[Items from a dataset]
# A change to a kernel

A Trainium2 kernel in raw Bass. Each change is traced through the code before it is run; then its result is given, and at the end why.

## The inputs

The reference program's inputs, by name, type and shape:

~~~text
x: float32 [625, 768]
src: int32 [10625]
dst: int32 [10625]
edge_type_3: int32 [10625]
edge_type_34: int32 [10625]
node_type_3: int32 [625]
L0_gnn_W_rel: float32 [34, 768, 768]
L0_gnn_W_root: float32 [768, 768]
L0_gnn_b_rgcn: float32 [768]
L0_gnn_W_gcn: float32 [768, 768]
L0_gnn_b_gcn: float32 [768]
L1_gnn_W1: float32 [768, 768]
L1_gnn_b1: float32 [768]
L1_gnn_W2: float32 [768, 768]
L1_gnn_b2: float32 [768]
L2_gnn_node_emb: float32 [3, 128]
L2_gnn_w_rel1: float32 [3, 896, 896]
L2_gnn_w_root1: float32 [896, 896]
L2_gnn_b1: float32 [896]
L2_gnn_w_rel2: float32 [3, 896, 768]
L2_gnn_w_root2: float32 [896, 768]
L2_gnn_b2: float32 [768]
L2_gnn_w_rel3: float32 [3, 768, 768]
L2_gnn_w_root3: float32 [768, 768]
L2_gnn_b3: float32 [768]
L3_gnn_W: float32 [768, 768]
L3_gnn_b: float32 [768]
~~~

**WHAT TO PRODUCE:** Filter the entries above down to the lines containing the word "inputs".

**WRITTEN SOLUTION:**
## The inputs
The reference program's inputs, by name, type and shape:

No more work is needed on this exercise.